O estudo abre amplas janelas sobre as quais podemos, agora, debruçar-nos para aprofundar questões mais específicas. Por exemplo: como o avanço das métricas afetará as redações? Como o jornalismo reagirá à provável popularização de sensores vestíveis
e outros aparatos de coleta de dados conectados à audiência? Como tecnologias de inteligência artificial podem ajudar – ou ameaçar – a prática de um jornalismo que depende da coleta e processamento de dados (inclusive sobre a audiência)? Qual o impacto disso nas rotinas dos profissionais, na avaliação do trabalho do jornalista? Qual o limite entre o ROC e o sensacionalismo, entre o clique legítimo e o clique de algum modo induzido? O que o leitor quer é que o leitor precisa? O jornalista mantém sua autoridade para decidir isso, na atualidade?
As questões são muitas, ainda. Como todo bom estudo, aliás, este abre mais interrogações do que encerra. Sua Excelência, o leitor
pode até ter seus hábitos de navegação e leitura mapeados em tempo real, de modo inimaginável até há poucos anos. Ainda assim, contudo, parece que uma certa dimensão de mistério persiste.
O jornalismo é, afinal, um encontro com o outro: com as fontes, com o público. E esse sujeito outro, tecnologias e sensores à parte, sempre será algo desconhecido, um território de surpresa, de espanto. E de muitos, necessários, estudos.
Renato Essenfelder
Jornalista, escritor, professor do Programa de
Pós-Graduação em Comunicação e Práticas de Consumo da ESPM-SP
APRESENTAÇÃO
Este livro foi concebido, principalmente, a partir do trabalho realizado para a titulação de Mestrado Profissional, da ESPM-SP, concluída em fevereiro de 2018. Além dos dados e descobertas da pesquisa propriamente dita, esta obra acrescenta outras reflexões sobre o tema do impacto das audiências sobre o jornalismo contemporâneo, conduzidas por mim a partir de 2015.

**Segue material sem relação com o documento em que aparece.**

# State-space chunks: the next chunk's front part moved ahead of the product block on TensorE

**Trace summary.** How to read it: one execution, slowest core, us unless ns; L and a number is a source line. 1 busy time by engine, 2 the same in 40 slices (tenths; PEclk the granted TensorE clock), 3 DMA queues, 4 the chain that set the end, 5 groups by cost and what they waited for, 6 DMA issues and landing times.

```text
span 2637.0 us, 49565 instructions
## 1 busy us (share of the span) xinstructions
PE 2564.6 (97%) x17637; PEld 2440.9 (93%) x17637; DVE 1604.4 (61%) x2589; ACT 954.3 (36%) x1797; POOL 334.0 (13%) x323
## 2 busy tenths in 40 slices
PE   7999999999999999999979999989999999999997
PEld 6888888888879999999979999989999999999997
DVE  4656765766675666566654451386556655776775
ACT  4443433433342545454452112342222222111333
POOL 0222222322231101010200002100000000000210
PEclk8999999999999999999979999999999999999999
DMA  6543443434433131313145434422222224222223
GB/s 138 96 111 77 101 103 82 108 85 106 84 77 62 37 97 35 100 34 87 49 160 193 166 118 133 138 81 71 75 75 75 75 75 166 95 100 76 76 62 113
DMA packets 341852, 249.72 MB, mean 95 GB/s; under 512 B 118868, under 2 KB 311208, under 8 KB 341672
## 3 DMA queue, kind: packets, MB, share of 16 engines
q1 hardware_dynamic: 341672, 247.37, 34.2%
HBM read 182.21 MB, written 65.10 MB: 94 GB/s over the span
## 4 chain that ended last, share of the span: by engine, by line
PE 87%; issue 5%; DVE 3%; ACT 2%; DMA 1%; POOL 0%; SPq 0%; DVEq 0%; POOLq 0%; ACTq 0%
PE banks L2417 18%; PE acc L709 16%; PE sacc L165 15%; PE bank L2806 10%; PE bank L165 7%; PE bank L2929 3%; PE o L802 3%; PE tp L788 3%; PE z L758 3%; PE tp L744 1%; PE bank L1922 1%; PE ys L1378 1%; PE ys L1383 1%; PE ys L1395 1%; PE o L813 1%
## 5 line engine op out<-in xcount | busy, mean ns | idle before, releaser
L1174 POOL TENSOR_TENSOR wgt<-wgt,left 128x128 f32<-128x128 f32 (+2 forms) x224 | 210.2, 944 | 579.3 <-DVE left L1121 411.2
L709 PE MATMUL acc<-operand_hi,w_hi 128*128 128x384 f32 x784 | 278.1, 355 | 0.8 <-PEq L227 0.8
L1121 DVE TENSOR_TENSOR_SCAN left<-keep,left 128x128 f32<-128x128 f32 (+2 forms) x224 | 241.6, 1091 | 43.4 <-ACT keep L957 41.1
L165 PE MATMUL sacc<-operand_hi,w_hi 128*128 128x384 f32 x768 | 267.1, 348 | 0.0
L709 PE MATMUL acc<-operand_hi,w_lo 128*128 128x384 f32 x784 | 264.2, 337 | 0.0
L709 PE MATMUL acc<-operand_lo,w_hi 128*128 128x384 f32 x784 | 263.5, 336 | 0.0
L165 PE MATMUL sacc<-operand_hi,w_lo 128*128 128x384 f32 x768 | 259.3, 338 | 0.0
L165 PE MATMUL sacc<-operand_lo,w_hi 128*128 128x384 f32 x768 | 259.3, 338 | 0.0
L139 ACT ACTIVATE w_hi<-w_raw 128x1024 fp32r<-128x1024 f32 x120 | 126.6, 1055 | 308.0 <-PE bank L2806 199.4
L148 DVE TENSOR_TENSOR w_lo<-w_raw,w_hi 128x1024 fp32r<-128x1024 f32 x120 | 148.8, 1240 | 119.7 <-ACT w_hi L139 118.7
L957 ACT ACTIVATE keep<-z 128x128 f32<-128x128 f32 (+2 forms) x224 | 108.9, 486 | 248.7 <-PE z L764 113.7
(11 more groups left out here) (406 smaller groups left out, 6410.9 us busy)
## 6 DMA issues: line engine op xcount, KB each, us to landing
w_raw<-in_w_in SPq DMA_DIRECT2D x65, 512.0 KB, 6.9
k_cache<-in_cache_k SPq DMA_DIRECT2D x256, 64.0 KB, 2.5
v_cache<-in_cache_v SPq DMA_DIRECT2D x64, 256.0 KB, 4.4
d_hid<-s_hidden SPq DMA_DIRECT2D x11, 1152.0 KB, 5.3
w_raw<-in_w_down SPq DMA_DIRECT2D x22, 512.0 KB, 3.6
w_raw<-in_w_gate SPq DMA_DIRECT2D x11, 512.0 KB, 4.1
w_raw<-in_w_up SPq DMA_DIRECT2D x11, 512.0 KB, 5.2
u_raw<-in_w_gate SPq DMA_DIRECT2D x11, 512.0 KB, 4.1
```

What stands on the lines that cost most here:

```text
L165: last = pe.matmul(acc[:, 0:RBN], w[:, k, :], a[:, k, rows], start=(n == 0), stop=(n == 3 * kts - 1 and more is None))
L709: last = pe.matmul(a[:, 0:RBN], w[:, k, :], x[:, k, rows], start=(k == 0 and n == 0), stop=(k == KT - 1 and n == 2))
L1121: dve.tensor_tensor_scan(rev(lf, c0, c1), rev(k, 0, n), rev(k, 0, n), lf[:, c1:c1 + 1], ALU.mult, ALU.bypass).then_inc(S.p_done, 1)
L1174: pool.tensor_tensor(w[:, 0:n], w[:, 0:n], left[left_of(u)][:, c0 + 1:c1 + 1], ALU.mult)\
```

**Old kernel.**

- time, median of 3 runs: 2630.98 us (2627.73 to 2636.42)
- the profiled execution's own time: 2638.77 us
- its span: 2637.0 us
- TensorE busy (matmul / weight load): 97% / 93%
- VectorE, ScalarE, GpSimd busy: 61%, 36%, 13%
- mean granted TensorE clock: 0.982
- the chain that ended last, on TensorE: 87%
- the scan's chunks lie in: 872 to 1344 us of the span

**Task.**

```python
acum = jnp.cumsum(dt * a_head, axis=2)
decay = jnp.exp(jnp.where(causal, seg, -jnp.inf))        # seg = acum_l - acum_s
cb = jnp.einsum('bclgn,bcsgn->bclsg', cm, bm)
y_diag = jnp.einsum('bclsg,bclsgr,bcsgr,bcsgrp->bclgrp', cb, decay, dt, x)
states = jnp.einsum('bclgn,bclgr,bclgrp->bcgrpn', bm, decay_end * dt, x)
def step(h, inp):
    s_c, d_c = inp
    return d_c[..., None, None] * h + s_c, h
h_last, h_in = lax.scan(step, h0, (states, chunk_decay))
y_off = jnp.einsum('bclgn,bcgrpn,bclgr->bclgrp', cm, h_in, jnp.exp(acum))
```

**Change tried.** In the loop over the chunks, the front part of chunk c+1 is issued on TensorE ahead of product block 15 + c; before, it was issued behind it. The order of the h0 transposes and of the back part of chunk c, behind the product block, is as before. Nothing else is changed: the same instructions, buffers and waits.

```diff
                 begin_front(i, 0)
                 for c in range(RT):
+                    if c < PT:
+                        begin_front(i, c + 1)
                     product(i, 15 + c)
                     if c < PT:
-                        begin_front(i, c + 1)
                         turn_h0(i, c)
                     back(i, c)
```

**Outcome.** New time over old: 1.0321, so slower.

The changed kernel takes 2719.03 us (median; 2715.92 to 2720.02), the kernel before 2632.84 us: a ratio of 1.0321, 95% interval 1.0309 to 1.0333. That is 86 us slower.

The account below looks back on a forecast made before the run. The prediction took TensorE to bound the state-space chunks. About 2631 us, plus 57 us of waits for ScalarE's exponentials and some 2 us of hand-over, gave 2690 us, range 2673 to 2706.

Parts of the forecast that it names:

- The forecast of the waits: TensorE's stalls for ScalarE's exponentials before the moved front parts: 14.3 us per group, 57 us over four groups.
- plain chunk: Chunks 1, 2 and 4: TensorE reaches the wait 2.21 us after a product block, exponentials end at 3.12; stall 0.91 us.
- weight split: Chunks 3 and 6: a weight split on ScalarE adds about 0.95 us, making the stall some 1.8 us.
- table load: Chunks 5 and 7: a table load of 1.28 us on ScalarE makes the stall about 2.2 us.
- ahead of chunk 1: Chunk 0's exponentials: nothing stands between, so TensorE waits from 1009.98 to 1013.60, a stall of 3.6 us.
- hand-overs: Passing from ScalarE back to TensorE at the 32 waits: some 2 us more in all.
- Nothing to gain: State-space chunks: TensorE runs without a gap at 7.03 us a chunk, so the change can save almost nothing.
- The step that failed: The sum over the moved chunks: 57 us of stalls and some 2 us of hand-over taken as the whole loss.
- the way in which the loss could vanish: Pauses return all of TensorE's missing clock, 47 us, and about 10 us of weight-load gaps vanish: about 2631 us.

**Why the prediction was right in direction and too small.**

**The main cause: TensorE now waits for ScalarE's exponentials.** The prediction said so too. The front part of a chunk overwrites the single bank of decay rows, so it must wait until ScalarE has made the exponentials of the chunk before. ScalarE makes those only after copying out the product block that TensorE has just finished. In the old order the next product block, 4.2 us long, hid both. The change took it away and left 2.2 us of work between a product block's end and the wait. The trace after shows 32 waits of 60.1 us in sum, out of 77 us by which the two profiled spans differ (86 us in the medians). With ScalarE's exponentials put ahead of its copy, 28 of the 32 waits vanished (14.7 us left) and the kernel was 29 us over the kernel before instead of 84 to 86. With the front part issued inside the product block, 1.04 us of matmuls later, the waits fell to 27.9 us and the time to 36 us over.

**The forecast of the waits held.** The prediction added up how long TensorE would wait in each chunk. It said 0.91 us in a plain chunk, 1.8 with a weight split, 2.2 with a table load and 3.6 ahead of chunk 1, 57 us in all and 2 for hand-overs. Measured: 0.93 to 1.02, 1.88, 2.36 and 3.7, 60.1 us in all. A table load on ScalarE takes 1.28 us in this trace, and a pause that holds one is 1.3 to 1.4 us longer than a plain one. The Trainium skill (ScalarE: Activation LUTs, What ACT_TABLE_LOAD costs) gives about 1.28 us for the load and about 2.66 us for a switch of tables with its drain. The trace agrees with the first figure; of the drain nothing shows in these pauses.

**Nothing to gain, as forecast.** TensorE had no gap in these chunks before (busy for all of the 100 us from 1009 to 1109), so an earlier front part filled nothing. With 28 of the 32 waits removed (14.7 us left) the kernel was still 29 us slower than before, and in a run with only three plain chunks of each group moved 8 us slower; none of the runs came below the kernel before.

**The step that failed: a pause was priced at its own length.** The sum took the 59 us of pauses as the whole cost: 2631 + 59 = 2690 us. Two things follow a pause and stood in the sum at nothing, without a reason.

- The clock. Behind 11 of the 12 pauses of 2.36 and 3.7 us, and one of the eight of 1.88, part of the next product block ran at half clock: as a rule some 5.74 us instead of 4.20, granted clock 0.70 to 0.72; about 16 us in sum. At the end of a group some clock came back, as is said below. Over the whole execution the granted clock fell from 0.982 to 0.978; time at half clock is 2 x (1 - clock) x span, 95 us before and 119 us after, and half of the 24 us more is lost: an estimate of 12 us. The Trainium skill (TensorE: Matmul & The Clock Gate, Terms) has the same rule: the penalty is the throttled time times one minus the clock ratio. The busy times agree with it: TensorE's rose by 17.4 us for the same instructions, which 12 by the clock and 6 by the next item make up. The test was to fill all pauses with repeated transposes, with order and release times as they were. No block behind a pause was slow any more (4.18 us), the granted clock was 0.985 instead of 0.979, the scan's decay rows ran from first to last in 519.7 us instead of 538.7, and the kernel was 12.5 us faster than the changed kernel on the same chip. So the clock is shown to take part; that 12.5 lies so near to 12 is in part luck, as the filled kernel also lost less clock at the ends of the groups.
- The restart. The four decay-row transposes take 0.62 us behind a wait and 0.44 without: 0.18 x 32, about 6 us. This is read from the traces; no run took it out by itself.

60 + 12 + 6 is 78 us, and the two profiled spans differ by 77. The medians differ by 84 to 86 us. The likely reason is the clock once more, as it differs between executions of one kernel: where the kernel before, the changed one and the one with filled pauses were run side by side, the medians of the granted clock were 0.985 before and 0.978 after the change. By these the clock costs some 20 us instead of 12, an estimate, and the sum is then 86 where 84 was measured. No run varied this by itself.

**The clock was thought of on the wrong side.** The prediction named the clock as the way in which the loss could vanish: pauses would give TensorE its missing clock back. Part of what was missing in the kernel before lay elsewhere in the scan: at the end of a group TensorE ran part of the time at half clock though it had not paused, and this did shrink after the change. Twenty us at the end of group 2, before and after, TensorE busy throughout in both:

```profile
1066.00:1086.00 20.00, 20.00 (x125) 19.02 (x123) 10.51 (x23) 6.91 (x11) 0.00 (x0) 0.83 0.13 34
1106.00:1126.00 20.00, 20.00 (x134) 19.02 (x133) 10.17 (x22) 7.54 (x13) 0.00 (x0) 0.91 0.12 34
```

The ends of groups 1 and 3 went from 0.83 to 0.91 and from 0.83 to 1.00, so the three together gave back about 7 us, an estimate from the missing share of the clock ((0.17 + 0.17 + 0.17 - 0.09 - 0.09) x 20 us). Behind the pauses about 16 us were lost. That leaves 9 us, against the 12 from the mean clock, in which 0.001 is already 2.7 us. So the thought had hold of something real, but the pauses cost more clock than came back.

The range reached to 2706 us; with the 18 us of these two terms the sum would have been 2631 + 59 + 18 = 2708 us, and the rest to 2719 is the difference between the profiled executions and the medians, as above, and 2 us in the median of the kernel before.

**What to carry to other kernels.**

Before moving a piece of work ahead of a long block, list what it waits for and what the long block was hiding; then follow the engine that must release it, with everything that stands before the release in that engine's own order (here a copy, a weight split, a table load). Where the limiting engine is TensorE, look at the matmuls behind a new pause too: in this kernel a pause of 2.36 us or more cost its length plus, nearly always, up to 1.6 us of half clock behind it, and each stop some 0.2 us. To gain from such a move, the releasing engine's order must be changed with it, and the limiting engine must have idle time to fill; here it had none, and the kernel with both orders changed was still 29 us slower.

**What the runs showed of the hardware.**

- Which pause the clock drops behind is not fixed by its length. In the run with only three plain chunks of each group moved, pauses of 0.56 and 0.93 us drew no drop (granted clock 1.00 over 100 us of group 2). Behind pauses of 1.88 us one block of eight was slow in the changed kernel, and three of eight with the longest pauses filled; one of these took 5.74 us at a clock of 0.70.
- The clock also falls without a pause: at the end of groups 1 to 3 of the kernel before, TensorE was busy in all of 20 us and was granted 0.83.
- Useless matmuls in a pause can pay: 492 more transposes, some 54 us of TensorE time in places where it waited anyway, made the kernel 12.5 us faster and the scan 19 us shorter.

Como vou expor nos capítulos que se seguem, a inclusão da variável da interação do público no cenário da comunicação na internet, organizada em princípios conhecidos por Web 2.0, trouxe inquietação ao mercado do jornalismo. Habituado a critérios subjetivos de seleção de notícias aos olhos de leigos, como relevância social e potencial de polêmica, o mundo jornalístico global viu-se em um ambiente de produção e consumo totalmente distintos daquele controlado por empresas de mídia tradicionais.
Na produção, os atores cresceram em quantidade e em diversidade. Na prática, cada indivíduo com acesso à internet é um produtor de conteúdo em potencial. Quebra-se, portanto, a barreira da hegemonia do até então conhecido por quarto poder
nas democracias. O jornalismo profissional deixou o protagonismo na era da comunicação em rede. Defendo, inclusive, que o papel de protagonista na produção continua vago no novo ecossistema da informação fragmentada.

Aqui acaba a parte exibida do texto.